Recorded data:

********

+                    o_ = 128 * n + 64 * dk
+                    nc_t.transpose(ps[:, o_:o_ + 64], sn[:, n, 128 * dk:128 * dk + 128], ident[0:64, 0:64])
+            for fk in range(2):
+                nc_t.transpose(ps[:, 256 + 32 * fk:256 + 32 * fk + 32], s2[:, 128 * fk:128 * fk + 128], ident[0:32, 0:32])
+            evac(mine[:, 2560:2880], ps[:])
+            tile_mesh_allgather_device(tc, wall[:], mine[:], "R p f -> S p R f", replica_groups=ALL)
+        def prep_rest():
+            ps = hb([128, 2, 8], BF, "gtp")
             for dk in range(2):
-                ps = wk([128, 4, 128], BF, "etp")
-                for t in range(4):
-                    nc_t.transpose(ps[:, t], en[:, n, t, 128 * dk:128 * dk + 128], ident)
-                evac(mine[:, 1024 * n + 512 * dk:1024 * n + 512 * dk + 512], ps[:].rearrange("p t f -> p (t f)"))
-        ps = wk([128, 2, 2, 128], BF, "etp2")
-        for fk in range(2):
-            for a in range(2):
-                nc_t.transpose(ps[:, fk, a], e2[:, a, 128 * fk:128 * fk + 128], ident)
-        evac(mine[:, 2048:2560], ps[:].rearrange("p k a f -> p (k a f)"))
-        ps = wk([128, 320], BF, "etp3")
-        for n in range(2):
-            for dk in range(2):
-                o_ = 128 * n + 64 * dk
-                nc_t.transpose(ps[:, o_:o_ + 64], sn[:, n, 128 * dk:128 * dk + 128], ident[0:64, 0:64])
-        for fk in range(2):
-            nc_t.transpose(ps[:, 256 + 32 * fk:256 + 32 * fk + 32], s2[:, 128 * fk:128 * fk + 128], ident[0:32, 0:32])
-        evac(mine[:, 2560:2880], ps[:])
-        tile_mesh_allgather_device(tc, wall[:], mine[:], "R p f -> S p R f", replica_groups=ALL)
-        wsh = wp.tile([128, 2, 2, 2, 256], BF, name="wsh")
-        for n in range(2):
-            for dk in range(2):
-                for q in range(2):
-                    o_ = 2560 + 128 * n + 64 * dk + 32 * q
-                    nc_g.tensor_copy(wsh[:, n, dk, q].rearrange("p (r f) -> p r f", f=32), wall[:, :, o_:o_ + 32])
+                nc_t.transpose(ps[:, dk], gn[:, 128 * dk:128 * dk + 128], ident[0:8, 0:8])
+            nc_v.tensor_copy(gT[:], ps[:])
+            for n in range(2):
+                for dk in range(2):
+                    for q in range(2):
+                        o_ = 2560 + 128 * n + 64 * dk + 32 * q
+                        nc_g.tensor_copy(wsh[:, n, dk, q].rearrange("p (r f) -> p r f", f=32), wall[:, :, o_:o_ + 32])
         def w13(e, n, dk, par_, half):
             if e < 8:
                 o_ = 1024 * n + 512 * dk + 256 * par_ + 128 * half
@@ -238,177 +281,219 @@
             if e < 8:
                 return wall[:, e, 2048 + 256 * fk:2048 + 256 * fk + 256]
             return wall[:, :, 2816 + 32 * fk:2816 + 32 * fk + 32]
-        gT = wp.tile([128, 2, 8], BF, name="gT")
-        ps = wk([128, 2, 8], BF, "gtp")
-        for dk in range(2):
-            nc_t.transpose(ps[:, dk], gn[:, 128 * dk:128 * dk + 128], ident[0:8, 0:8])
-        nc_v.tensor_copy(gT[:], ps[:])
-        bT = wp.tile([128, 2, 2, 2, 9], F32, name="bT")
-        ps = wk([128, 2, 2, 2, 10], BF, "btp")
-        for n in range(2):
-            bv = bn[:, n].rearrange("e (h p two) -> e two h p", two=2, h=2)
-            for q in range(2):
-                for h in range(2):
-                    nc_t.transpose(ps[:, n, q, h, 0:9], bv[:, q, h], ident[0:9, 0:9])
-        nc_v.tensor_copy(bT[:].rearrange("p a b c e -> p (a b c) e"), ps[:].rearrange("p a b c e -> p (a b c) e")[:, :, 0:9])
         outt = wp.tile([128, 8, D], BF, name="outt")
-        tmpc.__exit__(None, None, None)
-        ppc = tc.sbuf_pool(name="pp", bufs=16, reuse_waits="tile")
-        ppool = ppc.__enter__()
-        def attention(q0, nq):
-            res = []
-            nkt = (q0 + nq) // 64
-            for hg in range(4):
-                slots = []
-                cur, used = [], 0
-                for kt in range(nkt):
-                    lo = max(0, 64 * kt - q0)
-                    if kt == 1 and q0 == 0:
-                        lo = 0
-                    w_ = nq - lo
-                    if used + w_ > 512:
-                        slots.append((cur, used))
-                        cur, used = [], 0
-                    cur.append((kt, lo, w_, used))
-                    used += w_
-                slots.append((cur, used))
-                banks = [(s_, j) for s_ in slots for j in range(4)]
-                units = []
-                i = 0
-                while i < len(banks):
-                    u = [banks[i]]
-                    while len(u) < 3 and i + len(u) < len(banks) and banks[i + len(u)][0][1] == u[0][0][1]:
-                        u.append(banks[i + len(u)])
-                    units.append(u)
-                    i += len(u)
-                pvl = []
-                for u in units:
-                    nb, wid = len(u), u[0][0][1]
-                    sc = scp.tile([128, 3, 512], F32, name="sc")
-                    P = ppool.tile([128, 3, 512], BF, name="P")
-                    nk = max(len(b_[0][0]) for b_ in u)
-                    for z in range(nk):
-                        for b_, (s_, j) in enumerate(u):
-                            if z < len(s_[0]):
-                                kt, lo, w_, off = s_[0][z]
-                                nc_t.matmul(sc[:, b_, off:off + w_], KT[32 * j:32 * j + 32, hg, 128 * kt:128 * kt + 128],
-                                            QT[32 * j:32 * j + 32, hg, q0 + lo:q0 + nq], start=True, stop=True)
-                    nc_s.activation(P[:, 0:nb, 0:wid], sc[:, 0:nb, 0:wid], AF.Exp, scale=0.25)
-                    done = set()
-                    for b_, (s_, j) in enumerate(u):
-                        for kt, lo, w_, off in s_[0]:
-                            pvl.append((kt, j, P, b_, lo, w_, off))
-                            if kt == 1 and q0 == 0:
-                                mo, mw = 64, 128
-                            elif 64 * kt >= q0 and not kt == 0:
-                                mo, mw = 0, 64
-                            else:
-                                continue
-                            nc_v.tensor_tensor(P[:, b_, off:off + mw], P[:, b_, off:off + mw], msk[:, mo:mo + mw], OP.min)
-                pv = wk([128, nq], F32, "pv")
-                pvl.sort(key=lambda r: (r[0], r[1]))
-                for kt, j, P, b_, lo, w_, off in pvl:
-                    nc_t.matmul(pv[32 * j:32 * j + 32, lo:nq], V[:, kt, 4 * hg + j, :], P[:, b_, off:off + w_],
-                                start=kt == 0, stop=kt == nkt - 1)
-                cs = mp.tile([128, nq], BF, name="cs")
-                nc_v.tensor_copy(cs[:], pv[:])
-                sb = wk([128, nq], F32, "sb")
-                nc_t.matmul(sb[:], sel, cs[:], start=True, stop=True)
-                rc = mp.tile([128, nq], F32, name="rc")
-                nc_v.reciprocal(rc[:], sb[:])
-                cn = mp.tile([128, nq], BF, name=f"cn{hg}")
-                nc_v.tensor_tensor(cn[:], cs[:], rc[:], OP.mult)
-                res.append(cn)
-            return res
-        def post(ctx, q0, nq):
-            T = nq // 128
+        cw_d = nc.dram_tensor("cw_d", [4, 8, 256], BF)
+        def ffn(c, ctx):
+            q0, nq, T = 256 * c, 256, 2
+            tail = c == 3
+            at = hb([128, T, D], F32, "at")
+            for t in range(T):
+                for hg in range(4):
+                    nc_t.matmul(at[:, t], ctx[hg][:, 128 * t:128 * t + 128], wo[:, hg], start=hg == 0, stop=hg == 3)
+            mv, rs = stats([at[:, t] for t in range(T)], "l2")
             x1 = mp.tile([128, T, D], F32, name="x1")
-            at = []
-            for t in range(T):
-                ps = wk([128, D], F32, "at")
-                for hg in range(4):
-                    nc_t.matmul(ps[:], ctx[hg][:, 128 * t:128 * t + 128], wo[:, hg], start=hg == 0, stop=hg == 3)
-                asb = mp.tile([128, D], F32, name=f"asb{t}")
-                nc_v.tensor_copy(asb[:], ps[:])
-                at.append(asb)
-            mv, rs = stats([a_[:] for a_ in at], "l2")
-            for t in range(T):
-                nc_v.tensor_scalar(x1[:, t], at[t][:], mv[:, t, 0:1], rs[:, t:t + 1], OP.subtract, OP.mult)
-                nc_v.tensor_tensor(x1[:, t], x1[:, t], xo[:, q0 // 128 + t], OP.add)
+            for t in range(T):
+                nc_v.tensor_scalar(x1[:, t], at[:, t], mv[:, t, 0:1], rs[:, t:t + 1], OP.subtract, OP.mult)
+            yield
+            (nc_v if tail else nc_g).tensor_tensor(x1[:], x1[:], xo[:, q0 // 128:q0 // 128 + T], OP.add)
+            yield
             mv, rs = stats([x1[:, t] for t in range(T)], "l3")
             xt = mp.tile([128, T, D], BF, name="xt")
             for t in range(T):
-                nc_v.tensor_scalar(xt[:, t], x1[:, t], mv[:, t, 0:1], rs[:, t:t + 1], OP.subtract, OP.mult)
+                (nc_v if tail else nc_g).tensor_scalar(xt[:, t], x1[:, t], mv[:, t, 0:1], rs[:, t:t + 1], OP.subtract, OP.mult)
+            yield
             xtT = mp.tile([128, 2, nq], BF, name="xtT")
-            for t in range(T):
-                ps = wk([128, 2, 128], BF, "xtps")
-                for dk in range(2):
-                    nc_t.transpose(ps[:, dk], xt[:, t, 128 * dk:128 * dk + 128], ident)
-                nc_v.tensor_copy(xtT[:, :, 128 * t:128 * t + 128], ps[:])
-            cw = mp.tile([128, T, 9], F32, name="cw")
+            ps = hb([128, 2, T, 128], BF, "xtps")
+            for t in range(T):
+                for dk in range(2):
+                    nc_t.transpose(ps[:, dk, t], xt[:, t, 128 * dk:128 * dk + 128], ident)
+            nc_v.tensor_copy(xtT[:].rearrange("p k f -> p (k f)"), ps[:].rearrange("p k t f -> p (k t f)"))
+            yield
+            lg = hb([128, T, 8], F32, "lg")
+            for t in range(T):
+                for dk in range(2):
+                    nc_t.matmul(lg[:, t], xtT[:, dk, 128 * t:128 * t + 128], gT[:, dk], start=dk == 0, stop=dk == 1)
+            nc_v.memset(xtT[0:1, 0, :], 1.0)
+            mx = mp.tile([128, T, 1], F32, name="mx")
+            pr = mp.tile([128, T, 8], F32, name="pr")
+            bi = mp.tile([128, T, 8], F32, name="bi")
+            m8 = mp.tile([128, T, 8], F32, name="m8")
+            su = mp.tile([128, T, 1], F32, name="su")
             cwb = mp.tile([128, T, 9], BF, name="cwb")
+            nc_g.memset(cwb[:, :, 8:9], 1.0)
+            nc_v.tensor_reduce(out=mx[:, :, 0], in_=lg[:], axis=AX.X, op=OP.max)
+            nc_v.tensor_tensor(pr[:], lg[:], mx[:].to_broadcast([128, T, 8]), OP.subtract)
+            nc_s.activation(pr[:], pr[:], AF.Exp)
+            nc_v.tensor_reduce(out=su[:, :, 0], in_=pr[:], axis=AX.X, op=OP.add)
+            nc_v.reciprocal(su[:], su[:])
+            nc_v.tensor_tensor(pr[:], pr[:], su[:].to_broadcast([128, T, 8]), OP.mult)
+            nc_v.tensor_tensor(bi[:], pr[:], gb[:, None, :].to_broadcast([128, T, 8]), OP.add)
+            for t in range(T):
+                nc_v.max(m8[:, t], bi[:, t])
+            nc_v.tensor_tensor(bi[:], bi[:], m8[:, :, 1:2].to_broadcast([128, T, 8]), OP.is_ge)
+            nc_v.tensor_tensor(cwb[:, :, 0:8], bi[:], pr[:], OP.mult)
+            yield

********

• The task:
In the data above, which lines lie between the line with "b_, lo, w_, off in" and the line with "t], ctx[hg][:, 128", inclusive? Print those lines exactly and nothing else.

• Answer space:
-                for kt, j, P, b_, lo, w_, off in pvl:
-                    nc_t.matmul(pv[32 * j:32 * j + 32, lo:nq], V[:, kt, 4 * hg + j, :], P[:, b_, off:off + w_],
-                                start=kt == 0, stop=kt == nkt - 1)
-                cs = mp.tile([128, nq], BF, name="cs")
-                nc_v.tensor_copy(cs[:], pv[:])
-                sb = wk([128, nq], F32, "sb")
-                nc_t.matmul(sb[:], sel, cs[:], start=True, stop=True)
-                rc = mp.tile([128, nq], F32, name="rc")
-                nc_v.reciprocal(rc[:], sb[:])
-                cn = mp.tile([128, nq], BF, name=f"cn{hg}")
-                nc_v.tensor_tensor(cn[:], cs[:], rc[:], OP.mult)
-                res.append(cn)
-            return res
-        def post(ctx, q0, nq):
-            T = nq // 128
+        cw_d = nc.dram_tensor("cw_d", [4, 8, 256], BF)
+        def ffn(c, ctx):
+            q0, nq, T = 256 * c, 256, 2
+            tail = c == 3
+            at = hb([128, T, D], F32, "at")
+            for t in range(T):
+                for hg in range(4):
+                    nc_t.matmul(at[:, t], ctx[hg][:, 128 * t:128 * t + 128], wo[:, hg], start=hg == 0, stop=hg == 3)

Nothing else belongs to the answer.